MMRV Vaccine: ACIP voted to delay this combination vaccine (which covers measles, mumps, rubella, and varicella/chickenpox) until children are at least 4 years old. The reason? An increased risk of febrile seizures a concern long dismissed by officials until now. Notably, the individual MMR and varicella shots are still recommended earlier, just not bundled.
Hepatitis B Vaccine at Birth: While a vote to delay the shot was postponed, the issue remains contentious. Critics argue that if a mother tests negative for Hep B a disease typically spread through sex or blood the newborn dose is unnecessary. ACIP did vote to require all pregnant women be tested for Hep B, a test covered by insurance.
These aren’t just procedural tweaks they mark a turning point.

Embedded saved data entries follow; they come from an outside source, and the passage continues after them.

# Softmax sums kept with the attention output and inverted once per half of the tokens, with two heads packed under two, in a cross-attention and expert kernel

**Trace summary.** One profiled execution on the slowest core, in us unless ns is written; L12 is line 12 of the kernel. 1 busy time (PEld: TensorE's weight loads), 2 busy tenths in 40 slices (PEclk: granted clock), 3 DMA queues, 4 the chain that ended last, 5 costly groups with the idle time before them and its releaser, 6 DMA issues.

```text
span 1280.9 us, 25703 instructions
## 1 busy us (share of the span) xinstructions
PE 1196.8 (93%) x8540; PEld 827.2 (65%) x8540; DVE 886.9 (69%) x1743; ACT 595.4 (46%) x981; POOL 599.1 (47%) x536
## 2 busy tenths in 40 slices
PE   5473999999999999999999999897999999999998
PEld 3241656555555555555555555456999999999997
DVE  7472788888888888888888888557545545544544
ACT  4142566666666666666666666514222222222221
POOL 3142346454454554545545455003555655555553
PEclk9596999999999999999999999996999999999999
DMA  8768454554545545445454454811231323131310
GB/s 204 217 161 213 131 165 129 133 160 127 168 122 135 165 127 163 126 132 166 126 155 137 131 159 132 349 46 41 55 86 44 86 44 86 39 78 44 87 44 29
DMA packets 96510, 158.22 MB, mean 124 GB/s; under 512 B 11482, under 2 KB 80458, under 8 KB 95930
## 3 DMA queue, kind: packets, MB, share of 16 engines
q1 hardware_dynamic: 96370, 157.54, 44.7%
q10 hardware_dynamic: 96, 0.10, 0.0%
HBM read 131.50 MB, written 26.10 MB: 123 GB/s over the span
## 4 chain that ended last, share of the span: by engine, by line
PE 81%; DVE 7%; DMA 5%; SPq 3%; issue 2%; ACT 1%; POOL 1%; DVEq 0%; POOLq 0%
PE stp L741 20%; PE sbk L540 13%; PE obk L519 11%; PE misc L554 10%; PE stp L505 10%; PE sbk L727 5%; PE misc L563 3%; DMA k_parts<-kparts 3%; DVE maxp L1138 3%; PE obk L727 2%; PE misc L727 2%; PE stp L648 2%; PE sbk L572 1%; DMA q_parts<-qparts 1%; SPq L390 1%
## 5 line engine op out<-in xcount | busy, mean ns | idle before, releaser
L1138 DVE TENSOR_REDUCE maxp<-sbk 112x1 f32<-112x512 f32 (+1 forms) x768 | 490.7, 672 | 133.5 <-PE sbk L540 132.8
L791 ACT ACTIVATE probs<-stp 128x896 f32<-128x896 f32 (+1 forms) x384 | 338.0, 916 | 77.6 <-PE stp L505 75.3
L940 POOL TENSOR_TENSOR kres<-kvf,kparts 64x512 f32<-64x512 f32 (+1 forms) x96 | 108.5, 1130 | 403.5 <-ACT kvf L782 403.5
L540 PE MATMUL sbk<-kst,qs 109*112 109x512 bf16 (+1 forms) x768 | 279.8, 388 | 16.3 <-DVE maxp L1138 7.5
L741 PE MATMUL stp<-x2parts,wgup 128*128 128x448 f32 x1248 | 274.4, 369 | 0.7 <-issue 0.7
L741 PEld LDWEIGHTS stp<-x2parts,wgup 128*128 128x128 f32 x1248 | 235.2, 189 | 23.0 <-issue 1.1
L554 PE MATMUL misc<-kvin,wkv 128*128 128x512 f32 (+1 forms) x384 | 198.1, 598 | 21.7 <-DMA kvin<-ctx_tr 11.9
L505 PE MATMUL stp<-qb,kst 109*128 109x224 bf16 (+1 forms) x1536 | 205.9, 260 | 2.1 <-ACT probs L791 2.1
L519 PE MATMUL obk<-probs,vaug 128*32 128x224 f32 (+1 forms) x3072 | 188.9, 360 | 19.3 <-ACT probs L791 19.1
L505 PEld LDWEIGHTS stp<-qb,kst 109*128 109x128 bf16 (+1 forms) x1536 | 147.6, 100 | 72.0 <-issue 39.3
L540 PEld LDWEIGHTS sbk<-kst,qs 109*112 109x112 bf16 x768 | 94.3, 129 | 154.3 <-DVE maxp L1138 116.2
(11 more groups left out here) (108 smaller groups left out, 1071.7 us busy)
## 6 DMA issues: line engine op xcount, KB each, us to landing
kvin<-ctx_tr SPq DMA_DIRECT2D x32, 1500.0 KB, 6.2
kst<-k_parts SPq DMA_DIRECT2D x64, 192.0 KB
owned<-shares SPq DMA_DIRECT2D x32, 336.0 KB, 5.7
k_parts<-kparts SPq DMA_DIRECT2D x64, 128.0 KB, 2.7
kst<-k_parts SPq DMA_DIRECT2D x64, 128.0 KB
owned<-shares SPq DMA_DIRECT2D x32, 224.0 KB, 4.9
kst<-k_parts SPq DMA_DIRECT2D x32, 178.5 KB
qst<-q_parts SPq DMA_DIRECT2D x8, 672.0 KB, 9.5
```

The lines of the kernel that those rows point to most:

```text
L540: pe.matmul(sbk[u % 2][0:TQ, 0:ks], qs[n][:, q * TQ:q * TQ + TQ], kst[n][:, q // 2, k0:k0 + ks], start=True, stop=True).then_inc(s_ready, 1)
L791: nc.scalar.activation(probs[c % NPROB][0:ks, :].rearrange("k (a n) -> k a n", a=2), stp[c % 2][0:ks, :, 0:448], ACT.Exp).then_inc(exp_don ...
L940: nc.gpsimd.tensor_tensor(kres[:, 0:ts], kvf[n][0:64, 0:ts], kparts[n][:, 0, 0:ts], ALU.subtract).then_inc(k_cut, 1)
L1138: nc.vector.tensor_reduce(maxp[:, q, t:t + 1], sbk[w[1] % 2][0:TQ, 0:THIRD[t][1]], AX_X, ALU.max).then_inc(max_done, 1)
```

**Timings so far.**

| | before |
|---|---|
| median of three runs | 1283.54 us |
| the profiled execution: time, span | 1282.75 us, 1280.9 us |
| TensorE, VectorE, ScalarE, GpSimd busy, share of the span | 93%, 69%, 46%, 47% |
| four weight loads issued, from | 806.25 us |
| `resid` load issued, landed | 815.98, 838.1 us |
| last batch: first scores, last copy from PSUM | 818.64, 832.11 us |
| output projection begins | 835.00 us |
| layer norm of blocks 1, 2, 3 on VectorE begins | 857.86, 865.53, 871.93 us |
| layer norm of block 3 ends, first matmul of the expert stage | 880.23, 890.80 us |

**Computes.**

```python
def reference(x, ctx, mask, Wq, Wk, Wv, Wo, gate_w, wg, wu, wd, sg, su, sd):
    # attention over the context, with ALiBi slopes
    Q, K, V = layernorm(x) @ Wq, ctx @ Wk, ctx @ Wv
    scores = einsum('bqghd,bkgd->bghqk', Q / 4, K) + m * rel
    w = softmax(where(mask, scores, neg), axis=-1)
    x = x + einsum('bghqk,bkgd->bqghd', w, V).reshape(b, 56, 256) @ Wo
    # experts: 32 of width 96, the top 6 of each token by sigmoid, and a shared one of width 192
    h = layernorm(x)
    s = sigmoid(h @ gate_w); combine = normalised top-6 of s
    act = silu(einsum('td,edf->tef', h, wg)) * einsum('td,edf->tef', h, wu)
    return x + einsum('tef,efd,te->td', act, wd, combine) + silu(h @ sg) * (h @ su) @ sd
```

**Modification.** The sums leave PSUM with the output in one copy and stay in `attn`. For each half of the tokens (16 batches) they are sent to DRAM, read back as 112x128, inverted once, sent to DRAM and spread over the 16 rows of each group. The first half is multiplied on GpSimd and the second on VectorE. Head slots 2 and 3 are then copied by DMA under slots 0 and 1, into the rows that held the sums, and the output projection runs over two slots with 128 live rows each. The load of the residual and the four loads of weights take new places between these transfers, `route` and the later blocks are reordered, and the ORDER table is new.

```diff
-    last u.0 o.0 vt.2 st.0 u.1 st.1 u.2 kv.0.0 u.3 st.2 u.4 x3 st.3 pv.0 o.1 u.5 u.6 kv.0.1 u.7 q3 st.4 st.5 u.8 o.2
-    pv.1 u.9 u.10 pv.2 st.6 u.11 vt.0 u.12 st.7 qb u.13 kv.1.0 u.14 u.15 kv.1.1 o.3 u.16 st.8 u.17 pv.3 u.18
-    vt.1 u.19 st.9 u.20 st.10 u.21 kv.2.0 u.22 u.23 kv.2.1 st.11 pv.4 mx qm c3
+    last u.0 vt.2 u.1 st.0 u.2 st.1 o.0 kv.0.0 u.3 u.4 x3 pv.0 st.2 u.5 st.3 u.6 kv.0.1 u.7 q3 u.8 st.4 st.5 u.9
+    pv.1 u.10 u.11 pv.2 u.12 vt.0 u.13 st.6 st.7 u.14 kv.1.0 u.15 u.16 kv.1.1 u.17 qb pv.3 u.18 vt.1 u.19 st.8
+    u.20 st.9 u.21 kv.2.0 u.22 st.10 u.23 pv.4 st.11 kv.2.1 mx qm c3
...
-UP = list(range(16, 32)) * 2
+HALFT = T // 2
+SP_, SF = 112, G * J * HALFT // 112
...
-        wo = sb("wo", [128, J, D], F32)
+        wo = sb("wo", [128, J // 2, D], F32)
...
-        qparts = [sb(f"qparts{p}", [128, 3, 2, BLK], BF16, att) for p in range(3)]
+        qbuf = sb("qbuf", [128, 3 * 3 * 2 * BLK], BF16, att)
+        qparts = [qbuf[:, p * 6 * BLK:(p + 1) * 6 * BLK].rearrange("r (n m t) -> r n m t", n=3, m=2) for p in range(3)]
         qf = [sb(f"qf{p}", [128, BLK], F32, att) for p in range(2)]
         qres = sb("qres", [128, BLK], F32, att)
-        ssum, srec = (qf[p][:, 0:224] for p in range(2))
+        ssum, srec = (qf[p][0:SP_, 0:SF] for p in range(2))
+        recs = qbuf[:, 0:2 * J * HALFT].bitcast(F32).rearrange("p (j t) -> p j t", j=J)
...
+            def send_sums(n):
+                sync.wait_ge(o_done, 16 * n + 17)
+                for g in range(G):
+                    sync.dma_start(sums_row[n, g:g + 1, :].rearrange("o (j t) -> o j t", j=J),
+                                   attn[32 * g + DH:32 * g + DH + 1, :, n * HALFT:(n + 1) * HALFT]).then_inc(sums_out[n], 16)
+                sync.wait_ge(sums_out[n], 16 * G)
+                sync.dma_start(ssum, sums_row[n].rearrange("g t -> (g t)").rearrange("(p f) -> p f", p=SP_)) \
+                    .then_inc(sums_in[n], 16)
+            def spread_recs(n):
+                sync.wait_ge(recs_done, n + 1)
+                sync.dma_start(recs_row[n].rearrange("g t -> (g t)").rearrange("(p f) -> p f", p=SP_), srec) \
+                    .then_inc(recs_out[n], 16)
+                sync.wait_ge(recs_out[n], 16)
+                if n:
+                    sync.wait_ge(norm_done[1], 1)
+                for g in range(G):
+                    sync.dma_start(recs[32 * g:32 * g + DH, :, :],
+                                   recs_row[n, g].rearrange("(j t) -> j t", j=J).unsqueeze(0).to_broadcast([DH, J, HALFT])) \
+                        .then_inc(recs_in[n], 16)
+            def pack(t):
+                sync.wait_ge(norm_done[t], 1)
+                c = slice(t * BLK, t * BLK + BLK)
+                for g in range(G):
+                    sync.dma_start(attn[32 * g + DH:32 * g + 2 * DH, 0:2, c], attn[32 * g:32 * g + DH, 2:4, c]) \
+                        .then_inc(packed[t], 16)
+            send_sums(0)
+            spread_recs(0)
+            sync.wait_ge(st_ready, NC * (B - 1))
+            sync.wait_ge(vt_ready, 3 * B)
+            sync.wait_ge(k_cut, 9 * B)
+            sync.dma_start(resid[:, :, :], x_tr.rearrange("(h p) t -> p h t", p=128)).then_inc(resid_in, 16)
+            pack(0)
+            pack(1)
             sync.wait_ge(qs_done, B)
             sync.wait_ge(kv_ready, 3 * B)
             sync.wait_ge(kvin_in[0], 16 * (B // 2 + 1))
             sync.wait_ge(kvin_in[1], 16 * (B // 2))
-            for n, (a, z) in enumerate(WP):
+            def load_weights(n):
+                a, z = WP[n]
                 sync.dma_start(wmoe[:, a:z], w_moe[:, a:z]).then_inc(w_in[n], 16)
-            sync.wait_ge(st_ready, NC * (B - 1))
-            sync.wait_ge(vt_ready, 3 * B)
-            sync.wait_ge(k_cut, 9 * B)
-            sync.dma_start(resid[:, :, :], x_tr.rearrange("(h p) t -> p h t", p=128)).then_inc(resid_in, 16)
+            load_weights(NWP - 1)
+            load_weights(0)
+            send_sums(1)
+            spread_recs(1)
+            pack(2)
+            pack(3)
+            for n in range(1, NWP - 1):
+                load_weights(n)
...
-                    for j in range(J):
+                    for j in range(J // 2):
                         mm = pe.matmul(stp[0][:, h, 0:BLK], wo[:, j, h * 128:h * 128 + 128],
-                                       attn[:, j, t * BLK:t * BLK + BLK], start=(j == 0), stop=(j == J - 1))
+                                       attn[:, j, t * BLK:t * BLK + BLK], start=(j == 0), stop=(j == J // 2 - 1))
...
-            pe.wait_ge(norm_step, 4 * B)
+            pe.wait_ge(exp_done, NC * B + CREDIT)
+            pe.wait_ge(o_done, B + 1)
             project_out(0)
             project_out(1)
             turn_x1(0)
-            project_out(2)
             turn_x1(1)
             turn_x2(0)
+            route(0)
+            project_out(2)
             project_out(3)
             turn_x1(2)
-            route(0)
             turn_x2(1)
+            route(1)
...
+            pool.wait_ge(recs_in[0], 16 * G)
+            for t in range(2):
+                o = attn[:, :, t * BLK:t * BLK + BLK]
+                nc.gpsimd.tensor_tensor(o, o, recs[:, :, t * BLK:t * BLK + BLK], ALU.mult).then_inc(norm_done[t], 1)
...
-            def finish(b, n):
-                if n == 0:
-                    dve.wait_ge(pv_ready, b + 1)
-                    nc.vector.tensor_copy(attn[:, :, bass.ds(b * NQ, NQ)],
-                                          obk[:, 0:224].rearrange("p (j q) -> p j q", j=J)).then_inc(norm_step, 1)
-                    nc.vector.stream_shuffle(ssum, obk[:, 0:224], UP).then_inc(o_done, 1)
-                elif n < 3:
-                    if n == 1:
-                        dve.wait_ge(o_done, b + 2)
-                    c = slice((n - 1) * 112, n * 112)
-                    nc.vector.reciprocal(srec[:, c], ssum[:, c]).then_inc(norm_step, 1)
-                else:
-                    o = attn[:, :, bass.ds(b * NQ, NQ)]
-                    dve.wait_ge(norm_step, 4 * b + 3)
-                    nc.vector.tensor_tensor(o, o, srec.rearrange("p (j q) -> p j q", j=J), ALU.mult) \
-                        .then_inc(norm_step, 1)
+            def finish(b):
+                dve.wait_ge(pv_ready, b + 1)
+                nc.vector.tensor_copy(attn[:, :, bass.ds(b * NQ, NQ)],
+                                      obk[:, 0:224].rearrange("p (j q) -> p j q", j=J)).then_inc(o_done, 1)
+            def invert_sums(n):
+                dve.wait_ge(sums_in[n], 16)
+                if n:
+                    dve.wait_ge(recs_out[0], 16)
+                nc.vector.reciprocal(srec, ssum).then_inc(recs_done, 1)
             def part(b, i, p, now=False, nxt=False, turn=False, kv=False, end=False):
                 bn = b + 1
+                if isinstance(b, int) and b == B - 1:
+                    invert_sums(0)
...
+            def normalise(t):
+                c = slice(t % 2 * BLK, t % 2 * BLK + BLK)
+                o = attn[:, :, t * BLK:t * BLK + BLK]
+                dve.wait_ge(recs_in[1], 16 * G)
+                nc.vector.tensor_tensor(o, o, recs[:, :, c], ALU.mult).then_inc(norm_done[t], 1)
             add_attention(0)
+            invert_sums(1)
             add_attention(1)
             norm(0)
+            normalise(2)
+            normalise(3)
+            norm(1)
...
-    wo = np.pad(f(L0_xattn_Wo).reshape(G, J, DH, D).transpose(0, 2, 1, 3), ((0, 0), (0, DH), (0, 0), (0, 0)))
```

And it's no coincidence that this comes just months after HHS Secretary Robert F. Kennedy Jr. took the dramatic step of firing all sitting ACIP members, citing “conflicts of interest” and accusing the panel of functioning as a “rubber-stamp for pharma.” Kennedy’s criticisms included:
ACIP “never recommended against a vaccine even those later withdrawn for safety reasons.”
The panel “failed to scrutinize products given to babies and pregnant women.”
ACIP had “lost the trust of the American people.”
With five new appointees now on the panel including physicians and scientists with real-world, clinical experience the committee finally appears to be embracing some level of critical oversight, rather than blindly pushing every product that crosses their desk.
This matters. ACIP doesn’t just advise it determines what vaccines your child is told to receive, what insurance is forced to cover, and which shots are pushed through public health programs. For years, the panel’s influence has shaped the CDC’s one-size-fits-all vaccine schedule, often without meaningful debate.
But that era may finally be changing.
In a country where trust in public health institutions has plummeted with recent polls showing fewer than 40% of Americans trust the CDC’s vaccine guidance a shift toward transparency and individual choice isn’t just welcome. It’s necessary.
Let’s hope this is the start of a long-overdue course correction, not a one-off concession.